• Assignment: For the records below, report how many lines include "kernels", with no accompanying text.

• Data shown:
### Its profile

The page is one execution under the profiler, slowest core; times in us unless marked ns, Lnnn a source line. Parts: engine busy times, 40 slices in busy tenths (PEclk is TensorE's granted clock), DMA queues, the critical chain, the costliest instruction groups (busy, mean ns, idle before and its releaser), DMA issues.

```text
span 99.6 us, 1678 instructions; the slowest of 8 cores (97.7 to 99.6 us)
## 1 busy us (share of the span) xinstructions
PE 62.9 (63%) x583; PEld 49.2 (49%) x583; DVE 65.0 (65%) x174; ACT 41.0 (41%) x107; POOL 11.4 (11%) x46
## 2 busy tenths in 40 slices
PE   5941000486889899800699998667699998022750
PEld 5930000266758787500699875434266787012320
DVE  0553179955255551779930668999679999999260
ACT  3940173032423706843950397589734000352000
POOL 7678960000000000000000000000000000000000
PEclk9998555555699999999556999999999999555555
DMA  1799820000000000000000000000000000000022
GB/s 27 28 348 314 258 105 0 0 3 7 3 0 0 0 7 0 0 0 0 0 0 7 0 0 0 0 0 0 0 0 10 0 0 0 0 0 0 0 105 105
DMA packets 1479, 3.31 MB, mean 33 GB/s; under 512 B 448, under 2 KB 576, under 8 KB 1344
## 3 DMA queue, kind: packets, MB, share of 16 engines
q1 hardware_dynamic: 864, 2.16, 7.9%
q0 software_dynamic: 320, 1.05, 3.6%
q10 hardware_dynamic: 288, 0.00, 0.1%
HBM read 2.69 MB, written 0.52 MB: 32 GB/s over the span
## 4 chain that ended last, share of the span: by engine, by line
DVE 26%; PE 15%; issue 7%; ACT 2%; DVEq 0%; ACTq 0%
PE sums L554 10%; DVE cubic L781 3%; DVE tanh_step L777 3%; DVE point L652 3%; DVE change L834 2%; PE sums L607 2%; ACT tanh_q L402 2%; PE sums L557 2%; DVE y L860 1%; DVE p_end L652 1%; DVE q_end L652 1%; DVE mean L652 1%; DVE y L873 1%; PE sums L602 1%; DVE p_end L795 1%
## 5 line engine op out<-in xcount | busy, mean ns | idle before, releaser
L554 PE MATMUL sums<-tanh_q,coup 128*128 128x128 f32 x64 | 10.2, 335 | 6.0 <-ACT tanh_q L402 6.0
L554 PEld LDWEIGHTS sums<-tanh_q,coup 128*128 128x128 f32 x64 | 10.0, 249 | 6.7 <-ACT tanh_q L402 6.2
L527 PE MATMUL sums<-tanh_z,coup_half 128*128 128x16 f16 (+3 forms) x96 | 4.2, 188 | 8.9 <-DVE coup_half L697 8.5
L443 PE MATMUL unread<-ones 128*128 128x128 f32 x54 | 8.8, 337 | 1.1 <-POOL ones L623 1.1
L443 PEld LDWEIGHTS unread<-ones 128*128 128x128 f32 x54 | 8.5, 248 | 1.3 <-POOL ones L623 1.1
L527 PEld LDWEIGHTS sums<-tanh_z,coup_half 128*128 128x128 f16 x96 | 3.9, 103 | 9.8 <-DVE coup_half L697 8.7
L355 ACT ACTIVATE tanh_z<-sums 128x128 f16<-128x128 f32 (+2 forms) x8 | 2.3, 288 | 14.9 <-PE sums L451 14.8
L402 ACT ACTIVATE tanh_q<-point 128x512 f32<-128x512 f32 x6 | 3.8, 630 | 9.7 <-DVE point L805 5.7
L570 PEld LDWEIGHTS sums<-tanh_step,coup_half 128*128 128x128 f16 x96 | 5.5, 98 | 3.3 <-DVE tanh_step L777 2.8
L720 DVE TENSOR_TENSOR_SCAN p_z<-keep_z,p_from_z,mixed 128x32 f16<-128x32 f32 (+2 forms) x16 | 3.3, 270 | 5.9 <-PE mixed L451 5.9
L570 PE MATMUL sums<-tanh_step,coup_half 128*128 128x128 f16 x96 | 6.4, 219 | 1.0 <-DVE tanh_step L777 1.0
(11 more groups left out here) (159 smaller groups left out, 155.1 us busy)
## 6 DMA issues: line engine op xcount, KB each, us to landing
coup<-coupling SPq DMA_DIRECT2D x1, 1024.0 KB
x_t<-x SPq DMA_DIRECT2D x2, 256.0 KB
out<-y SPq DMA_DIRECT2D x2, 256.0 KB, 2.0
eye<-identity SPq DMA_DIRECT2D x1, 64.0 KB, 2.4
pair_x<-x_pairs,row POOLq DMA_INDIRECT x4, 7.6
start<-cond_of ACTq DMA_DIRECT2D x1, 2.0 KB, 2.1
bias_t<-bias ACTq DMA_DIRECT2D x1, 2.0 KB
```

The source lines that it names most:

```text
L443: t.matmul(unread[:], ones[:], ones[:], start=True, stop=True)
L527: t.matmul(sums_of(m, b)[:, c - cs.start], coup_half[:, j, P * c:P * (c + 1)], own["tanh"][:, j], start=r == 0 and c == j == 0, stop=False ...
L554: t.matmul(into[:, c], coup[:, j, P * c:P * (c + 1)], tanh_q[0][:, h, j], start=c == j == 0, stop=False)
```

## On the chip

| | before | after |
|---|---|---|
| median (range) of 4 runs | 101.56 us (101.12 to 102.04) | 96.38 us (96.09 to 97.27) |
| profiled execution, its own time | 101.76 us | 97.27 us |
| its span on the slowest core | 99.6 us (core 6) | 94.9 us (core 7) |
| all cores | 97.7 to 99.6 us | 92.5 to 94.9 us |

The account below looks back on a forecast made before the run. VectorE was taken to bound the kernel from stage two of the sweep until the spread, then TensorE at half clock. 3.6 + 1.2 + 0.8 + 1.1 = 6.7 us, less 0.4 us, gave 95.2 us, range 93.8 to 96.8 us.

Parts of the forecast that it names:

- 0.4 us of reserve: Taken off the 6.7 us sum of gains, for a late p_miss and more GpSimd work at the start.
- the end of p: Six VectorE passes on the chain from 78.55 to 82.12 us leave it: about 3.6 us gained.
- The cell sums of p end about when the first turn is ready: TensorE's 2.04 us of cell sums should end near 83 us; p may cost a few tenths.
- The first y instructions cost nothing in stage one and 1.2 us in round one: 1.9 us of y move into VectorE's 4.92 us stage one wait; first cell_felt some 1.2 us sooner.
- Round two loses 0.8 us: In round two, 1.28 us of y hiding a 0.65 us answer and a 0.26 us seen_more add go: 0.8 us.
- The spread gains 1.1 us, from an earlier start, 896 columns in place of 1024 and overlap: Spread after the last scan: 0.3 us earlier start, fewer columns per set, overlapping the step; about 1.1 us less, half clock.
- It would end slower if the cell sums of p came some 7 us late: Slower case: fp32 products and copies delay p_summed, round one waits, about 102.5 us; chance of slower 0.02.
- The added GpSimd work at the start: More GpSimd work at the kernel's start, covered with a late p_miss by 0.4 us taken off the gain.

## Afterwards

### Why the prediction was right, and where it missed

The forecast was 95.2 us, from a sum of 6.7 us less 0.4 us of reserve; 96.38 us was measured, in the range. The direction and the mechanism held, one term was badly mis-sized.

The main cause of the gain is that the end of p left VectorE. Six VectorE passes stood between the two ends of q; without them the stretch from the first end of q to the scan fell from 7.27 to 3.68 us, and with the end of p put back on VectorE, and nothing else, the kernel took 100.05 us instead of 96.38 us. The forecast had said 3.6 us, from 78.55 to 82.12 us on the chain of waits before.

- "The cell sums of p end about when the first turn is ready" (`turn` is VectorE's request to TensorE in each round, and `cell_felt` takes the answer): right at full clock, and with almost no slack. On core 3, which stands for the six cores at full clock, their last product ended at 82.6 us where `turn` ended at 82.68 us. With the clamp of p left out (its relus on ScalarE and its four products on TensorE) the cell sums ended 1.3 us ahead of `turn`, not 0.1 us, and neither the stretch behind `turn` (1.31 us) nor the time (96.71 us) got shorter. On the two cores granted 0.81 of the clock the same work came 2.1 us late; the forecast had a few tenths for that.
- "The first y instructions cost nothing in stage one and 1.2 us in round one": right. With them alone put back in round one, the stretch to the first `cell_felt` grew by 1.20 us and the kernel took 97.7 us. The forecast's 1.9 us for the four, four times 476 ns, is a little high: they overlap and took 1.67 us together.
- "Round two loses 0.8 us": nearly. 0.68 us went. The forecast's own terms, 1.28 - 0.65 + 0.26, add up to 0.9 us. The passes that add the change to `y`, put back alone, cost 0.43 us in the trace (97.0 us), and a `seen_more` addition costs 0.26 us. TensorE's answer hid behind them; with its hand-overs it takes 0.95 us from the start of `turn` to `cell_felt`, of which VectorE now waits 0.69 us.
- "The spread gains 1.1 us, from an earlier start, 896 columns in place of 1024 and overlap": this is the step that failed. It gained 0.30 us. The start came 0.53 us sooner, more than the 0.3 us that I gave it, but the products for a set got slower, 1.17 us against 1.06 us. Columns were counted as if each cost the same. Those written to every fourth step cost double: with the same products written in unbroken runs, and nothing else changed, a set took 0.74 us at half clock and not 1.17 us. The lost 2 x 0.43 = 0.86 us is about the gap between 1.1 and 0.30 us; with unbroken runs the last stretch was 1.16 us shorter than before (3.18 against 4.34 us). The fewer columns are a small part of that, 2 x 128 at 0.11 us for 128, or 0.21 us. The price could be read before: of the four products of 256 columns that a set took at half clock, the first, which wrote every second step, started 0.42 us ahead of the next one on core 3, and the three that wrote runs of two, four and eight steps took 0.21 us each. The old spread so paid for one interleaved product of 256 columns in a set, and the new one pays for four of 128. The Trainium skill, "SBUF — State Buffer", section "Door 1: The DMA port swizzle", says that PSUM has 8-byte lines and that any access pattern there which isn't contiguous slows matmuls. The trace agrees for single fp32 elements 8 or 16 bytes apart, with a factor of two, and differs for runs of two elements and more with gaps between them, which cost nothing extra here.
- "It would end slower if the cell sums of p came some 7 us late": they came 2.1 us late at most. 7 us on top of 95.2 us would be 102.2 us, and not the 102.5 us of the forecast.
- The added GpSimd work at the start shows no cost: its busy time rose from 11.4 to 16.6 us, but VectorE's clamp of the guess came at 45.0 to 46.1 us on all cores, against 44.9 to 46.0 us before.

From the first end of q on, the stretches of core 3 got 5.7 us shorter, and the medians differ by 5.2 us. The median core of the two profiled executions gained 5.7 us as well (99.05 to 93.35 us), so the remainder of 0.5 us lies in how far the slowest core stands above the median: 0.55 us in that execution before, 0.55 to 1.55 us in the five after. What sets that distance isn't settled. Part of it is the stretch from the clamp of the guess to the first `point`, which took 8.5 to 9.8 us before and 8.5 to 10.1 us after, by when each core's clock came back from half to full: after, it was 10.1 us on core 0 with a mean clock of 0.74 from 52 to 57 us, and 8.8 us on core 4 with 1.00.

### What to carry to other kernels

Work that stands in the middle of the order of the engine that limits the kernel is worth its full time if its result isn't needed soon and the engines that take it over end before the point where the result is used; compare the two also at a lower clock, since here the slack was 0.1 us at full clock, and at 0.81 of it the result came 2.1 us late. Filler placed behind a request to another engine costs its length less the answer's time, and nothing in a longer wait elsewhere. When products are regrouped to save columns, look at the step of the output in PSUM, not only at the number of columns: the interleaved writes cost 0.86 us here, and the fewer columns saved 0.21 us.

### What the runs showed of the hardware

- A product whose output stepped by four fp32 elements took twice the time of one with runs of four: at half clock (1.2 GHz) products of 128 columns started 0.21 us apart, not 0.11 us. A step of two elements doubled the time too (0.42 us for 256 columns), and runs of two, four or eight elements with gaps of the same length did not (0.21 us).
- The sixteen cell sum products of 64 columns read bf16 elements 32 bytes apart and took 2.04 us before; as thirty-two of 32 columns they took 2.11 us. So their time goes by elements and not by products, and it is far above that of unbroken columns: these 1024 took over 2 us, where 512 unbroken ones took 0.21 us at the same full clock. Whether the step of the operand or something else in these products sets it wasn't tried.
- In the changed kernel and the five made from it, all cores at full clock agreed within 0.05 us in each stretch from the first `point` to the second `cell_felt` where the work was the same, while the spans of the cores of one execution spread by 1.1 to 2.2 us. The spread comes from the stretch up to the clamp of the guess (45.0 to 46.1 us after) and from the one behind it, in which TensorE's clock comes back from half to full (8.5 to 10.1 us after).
==
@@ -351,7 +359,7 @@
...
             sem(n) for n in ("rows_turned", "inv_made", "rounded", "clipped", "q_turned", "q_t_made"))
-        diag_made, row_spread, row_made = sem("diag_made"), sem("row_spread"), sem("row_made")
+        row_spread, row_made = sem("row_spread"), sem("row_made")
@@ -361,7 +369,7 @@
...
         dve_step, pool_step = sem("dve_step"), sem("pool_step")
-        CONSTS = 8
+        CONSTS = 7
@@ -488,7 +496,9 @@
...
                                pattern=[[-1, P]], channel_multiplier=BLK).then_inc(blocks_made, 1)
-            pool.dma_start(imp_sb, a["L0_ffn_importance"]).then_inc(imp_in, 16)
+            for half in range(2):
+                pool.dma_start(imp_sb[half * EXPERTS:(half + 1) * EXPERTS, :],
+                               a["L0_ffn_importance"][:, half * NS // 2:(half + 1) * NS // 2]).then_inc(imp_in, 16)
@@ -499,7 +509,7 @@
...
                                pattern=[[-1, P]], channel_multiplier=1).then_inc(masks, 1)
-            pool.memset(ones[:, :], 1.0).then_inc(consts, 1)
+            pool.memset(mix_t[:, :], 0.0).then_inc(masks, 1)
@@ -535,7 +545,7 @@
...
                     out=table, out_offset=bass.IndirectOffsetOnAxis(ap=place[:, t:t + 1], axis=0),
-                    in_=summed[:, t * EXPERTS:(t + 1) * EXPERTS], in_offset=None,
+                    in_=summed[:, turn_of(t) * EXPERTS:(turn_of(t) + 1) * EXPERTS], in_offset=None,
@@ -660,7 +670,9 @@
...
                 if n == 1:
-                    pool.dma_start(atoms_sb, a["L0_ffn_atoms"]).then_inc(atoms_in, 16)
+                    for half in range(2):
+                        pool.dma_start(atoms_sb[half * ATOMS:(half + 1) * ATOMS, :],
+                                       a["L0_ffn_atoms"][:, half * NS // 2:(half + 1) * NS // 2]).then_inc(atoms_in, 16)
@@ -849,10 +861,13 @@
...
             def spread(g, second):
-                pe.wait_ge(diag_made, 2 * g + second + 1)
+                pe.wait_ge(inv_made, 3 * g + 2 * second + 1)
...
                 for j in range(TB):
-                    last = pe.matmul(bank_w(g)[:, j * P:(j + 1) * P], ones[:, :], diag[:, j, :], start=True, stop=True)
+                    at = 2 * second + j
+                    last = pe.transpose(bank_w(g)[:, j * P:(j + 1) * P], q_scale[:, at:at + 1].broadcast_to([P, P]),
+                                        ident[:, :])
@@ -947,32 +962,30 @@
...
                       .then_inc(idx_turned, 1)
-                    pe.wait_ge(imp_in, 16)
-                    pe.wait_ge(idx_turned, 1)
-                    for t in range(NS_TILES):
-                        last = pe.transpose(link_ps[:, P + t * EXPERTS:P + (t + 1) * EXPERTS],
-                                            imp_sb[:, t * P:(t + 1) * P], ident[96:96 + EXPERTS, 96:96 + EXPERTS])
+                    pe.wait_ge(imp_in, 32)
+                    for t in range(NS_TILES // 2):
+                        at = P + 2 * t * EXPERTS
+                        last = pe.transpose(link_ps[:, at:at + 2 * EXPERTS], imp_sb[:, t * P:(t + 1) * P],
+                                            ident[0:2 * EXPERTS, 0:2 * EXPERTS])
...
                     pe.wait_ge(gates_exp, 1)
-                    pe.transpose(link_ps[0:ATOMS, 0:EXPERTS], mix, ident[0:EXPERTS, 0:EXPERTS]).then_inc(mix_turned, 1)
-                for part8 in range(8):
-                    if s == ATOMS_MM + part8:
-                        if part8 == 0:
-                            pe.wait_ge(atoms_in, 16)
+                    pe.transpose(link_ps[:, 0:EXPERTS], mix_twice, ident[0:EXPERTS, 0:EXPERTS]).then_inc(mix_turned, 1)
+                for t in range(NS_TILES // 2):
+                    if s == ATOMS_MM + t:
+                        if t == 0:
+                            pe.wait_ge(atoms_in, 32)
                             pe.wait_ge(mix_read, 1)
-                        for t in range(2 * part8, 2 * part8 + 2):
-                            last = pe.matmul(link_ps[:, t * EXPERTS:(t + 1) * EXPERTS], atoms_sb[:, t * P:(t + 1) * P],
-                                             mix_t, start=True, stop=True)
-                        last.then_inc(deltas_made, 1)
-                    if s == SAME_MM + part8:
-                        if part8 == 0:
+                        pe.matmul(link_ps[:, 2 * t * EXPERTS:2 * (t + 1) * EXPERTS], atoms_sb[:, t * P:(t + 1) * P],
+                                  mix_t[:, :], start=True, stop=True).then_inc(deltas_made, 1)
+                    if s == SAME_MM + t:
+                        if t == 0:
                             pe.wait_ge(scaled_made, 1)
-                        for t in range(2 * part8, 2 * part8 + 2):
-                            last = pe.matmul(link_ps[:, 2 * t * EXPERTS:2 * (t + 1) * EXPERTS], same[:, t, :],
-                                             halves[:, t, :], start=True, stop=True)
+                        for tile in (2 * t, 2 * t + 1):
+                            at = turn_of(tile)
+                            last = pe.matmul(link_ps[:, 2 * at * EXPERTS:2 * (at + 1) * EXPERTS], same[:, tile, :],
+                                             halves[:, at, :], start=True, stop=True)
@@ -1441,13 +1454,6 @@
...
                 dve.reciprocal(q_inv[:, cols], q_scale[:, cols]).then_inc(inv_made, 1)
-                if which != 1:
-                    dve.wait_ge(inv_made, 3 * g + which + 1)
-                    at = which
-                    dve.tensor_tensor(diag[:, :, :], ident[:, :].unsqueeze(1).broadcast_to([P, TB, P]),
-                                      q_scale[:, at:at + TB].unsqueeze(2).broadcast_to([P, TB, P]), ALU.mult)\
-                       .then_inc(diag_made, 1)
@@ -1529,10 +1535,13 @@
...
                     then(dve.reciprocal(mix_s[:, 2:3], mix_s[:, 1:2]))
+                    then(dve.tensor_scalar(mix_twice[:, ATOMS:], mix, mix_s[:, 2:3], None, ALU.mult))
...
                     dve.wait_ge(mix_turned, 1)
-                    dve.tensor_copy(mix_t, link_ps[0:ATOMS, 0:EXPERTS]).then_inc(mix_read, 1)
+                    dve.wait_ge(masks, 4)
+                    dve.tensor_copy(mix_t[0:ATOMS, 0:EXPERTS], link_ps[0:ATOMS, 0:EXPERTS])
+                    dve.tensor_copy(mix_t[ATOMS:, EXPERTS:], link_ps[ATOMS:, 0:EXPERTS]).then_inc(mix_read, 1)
==
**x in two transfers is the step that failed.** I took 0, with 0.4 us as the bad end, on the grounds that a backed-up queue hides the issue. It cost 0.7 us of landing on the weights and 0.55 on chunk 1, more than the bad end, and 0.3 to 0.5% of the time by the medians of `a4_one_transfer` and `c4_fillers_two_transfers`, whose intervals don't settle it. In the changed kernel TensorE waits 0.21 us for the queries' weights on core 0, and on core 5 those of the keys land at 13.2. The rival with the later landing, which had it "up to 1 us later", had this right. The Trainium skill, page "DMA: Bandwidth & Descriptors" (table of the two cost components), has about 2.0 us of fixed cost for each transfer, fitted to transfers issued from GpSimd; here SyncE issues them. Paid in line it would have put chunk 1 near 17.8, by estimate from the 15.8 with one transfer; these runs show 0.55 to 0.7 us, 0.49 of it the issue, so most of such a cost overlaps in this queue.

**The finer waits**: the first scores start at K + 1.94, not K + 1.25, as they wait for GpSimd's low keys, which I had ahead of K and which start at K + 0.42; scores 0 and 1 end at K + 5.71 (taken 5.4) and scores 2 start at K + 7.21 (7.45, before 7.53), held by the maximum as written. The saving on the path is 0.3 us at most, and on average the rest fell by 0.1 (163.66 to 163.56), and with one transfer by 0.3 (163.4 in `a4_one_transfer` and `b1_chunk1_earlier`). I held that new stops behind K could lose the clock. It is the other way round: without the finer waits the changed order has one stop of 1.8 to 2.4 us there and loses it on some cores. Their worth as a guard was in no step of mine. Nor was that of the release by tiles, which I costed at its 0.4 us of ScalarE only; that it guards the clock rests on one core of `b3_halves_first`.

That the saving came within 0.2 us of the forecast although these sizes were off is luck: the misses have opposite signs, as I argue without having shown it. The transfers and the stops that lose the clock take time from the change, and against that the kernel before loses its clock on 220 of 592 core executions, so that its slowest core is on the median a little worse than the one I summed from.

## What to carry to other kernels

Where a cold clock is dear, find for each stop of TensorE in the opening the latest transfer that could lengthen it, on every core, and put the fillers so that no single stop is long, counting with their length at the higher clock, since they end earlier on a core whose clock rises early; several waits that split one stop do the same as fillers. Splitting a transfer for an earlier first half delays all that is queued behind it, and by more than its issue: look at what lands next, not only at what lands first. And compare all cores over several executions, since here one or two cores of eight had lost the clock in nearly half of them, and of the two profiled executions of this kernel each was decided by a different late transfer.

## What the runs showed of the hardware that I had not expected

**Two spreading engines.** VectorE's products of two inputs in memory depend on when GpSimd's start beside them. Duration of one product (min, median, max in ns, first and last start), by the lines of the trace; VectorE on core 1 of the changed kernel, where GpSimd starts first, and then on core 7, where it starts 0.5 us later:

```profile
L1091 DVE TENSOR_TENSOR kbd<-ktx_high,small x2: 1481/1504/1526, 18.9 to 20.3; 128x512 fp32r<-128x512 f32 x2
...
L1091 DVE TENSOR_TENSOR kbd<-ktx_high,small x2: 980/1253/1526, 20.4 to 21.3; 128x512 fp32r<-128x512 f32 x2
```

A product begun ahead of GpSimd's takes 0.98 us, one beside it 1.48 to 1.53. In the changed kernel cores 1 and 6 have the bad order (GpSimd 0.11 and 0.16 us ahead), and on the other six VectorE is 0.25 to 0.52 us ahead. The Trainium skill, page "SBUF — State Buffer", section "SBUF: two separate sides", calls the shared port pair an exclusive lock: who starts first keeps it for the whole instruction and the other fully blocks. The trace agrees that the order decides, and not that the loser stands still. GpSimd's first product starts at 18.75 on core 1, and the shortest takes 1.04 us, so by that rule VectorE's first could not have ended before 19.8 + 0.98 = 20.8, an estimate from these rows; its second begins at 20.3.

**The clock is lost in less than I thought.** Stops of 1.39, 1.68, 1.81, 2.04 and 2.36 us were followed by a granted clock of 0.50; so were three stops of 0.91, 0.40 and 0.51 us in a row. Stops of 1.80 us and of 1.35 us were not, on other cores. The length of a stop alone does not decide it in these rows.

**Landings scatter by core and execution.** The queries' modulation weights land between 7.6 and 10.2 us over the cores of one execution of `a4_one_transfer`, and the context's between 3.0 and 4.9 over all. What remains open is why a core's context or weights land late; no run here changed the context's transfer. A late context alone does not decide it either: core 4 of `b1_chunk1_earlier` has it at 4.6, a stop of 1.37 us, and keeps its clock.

• Result: 2